- _What you are asked to do_: Starting at the first line of the data below, repeat each line word for word up to and including the line with "## The reference, cut to what matters".

(Record set)

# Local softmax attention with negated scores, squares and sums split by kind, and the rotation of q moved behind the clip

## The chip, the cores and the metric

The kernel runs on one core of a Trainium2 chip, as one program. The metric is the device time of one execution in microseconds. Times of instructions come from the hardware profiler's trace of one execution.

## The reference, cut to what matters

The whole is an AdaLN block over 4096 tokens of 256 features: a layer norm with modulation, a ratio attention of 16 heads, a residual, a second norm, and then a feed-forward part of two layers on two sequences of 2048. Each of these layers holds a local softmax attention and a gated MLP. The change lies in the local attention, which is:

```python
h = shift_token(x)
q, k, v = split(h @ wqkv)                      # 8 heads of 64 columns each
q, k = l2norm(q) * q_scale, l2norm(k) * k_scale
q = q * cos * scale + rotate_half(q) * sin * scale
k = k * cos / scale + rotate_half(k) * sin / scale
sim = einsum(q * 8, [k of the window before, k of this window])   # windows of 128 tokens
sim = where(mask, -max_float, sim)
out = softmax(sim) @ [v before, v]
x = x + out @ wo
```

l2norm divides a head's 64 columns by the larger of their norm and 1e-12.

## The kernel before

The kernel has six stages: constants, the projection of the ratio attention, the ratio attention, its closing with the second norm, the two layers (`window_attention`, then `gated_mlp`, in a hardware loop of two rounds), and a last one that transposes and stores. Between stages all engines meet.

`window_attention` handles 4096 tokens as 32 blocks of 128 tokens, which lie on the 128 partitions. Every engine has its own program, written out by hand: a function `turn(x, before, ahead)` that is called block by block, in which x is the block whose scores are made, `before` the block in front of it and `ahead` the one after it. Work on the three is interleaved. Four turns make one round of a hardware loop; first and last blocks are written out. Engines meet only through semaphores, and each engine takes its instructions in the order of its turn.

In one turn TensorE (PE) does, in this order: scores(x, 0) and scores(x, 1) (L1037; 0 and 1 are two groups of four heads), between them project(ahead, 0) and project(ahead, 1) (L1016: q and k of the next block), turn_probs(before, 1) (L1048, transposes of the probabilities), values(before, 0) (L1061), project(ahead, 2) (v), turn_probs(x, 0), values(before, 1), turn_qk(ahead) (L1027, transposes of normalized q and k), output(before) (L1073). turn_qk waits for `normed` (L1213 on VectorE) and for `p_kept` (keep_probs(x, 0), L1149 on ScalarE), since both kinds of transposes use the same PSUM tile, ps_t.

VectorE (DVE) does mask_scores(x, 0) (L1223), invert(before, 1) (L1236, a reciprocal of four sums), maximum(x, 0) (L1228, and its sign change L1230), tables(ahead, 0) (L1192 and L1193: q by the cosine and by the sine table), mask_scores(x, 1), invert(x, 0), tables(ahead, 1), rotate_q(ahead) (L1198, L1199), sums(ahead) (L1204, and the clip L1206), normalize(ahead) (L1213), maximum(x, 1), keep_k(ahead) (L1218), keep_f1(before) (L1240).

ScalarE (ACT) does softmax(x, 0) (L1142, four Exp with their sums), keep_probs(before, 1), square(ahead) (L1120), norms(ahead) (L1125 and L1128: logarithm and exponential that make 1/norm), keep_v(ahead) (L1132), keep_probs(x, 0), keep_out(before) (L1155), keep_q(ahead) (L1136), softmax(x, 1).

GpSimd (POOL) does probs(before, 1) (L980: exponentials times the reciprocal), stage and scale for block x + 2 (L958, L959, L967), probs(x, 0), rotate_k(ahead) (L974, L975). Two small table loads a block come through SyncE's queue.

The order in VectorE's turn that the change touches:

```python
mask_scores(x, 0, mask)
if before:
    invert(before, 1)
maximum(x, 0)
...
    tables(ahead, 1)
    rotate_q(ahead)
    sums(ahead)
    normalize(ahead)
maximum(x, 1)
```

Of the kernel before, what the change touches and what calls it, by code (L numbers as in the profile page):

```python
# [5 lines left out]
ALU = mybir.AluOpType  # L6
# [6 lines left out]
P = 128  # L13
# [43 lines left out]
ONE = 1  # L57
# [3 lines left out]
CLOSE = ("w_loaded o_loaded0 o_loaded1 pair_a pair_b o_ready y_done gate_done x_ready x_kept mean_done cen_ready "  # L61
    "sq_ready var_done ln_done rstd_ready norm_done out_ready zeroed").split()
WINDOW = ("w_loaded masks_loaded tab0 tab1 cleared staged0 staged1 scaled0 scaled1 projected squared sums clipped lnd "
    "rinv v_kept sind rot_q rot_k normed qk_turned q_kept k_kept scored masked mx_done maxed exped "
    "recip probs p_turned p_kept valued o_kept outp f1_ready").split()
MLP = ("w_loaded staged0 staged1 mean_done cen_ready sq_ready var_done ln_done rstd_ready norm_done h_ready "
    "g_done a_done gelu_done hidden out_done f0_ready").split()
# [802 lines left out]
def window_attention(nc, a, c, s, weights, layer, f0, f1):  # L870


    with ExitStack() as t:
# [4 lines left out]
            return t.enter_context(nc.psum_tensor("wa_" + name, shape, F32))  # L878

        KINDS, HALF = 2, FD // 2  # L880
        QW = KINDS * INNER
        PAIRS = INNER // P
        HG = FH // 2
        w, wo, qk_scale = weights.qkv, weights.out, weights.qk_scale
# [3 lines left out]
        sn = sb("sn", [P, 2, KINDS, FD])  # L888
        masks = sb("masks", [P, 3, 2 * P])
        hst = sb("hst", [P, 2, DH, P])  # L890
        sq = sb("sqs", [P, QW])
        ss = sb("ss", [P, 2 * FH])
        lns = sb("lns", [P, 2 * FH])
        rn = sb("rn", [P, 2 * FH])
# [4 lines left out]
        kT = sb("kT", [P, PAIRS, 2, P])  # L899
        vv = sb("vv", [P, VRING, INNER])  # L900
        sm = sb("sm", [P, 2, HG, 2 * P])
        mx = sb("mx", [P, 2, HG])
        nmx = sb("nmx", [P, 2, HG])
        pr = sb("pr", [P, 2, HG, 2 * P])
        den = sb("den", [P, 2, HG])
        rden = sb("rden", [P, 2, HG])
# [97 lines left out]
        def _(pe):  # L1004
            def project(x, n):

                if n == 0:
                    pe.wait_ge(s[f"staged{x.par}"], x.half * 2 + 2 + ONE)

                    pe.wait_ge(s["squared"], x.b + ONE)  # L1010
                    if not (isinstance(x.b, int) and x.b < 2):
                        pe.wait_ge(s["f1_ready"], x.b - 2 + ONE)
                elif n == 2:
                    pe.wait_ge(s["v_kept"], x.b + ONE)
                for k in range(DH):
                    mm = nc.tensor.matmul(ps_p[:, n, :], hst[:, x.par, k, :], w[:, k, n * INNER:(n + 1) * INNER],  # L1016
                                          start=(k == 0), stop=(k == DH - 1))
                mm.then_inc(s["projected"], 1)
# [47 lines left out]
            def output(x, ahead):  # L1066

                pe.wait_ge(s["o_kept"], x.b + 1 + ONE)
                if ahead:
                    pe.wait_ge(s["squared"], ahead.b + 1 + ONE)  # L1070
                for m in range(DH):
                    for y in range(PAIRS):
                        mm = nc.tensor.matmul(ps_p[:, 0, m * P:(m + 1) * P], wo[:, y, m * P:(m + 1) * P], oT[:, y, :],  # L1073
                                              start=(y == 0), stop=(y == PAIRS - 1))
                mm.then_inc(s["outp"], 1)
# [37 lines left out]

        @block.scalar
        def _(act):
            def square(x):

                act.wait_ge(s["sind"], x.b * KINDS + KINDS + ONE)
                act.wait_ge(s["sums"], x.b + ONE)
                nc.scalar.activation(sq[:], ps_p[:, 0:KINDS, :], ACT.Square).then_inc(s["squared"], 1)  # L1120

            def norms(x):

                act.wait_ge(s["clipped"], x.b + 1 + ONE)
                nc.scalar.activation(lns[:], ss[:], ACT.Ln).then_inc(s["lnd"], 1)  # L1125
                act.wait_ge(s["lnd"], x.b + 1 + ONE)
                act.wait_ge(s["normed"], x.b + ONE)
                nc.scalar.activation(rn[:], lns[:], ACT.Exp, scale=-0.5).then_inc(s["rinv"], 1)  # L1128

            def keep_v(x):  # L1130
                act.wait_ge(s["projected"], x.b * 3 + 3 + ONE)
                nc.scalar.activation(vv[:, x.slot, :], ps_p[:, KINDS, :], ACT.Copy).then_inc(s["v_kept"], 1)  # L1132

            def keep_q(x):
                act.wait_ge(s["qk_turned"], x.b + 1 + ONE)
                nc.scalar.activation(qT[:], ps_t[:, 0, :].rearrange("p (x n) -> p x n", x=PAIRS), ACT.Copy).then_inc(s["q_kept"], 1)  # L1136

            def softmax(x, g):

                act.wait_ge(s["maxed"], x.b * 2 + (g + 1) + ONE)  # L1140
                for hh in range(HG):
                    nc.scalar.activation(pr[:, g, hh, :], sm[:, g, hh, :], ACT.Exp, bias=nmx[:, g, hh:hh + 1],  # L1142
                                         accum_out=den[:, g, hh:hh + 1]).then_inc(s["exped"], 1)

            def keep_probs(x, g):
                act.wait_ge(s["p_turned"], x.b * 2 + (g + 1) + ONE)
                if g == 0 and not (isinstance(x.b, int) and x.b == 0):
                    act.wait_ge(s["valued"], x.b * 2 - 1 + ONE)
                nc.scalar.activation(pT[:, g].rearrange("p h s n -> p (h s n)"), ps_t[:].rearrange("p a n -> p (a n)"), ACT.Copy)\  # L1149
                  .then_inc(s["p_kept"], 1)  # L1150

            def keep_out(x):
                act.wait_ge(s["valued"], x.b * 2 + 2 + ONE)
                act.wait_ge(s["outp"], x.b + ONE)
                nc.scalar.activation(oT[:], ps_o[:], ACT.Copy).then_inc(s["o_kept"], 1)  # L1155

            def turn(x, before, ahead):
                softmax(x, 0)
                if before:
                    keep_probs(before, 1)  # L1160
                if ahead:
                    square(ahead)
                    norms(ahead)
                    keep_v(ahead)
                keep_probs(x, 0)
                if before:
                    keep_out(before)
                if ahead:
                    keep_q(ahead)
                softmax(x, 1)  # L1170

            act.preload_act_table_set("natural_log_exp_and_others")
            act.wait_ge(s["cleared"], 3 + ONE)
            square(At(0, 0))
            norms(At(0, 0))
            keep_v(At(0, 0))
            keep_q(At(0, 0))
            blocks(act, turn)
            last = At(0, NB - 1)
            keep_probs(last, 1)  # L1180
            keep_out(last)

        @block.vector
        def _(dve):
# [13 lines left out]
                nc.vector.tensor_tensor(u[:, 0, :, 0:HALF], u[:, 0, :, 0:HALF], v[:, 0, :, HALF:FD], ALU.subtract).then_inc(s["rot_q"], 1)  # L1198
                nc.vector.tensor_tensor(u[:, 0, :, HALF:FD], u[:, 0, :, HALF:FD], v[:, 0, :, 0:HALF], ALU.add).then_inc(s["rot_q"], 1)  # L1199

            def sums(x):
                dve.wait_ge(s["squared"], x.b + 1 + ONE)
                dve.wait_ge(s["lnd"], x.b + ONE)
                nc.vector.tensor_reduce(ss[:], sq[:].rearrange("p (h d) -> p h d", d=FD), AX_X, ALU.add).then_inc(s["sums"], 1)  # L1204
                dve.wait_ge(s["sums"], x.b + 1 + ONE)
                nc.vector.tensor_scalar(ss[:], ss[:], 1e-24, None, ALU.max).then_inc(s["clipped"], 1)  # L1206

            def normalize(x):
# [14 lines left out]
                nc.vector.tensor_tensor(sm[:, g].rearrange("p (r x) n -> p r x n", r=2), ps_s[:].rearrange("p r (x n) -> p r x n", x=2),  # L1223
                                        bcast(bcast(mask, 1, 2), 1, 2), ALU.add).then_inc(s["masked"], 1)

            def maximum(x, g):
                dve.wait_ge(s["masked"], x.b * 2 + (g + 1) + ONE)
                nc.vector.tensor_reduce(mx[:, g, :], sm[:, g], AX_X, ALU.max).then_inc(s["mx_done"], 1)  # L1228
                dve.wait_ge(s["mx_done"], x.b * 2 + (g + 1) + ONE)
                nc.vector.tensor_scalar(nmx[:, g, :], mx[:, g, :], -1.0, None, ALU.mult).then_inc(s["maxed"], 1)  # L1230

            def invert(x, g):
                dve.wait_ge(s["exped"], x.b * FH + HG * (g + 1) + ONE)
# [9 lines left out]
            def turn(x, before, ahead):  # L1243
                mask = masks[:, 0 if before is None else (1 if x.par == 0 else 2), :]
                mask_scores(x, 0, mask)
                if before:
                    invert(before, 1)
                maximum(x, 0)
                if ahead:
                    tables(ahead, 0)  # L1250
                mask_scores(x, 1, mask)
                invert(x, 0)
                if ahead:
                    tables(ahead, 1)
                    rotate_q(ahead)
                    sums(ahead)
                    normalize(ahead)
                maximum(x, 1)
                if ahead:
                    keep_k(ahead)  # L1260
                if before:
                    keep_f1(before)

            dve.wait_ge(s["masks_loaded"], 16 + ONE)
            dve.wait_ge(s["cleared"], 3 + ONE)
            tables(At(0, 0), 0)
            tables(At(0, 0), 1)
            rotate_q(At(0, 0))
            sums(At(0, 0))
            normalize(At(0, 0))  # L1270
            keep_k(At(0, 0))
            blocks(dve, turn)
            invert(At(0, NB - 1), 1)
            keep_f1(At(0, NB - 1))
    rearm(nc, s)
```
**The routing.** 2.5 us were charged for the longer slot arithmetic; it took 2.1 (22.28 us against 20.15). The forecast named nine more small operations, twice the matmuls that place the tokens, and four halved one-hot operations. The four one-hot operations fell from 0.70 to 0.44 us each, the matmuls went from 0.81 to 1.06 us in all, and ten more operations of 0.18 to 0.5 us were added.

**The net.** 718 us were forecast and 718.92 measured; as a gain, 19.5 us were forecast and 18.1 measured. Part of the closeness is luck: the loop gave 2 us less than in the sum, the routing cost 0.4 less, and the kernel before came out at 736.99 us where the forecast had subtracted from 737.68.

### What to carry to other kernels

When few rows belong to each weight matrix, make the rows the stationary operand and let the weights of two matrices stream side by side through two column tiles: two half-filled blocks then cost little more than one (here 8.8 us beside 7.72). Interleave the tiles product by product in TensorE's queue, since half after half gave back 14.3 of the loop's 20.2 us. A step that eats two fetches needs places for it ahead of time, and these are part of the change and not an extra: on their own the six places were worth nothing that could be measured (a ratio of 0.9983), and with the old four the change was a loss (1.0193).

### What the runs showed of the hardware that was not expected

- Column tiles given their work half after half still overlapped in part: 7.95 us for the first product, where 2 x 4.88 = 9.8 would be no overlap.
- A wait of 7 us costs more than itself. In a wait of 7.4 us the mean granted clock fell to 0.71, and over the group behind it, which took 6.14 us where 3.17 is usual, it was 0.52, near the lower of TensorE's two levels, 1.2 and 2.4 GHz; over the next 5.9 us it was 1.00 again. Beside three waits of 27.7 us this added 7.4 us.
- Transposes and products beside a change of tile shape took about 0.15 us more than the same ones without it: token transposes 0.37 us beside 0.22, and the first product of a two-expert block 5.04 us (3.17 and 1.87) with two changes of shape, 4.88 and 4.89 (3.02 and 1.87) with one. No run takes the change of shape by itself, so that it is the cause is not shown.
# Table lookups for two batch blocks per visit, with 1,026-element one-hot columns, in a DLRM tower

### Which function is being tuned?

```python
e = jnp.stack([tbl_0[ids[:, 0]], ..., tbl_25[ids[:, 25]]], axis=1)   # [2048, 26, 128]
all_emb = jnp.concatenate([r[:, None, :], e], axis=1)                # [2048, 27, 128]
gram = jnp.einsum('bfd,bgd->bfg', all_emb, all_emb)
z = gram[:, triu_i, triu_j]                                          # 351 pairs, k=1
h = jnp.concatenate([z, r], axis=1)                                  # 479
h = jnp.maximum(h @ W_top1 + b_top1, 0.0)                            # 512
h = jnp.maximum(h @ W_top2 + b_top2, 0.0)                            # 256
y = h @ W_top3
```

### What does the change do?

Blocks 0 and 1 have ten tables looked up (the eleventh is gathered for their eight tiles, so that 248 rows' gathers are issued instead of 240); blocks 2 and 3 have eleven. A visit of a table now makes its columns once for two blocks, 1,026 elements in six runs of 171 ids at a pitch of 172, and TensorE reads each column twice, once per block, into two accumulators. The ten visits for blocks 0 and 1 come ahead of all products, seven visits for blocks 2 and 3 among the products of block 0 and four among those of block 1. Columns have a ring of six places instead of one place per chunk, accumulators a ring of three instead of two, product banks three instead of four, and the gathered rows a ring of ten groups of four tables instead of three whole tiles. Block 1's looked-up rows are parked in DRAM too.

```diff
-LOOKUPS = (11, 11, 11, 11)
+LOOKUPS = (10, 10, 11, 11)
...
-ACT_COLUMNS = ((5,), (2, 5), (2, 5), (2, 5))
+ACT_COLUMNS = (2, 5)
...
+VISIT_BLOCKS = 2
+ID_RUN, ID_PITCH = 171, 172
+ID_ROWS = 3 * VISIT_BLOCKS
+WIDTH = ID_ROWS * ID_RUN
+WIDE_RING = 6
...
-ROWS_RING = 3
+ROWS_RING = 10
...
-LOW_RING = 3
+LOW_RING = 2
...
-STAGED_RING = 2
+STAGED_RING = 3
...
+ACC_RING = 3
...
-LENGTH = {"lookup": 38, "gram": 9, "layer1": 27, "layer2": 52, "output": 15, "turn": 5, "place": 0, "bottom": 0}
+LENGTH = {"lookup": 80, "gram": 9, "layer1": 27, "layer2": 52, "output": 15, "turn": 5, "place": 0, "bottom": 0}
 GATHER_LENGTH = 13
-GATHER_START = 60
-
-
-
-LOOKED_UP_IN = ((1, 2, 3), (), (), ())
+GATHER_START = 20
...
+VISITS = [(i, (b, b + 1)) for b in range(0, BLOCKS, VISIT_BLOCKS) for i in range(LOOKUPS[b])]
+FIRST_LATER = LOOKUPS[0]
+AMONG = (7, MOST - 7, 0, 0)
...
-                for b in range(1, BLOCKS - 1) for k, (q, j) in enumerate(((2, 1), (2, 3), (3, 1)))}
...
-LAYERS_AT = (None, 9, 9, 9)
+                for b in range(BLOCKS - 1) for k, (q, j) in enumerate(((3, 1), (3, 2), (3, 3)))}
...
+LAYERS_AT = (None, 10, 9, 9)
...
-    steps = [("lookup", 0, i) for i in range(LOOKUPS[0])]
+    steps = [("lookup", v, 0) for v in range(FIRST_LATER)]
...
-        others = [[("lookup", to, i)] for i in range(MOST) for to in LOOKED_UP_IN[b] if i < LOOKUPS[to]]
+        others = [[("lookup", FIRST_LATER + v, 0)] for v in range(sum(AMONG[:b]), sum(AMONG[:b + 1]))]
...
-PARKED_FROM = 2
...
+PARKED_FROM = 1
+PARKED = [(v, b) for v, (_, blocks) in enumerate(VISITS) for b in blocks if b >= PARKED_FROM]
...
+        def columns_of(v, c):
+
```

(End Record set)

- _Result of the exercise_:
# Local softmax attention with negated scores, squares and sums split by kind, and the rotation of q moved behind the clip

## The chip, the cores and the metric

The kernel runs on one core of a Trainium2 chip, as one program. The metric is the device time of one execution in microseconds. Times of instructions come from the hardware profiler's trace of one execution.

## The reference, cut to what matters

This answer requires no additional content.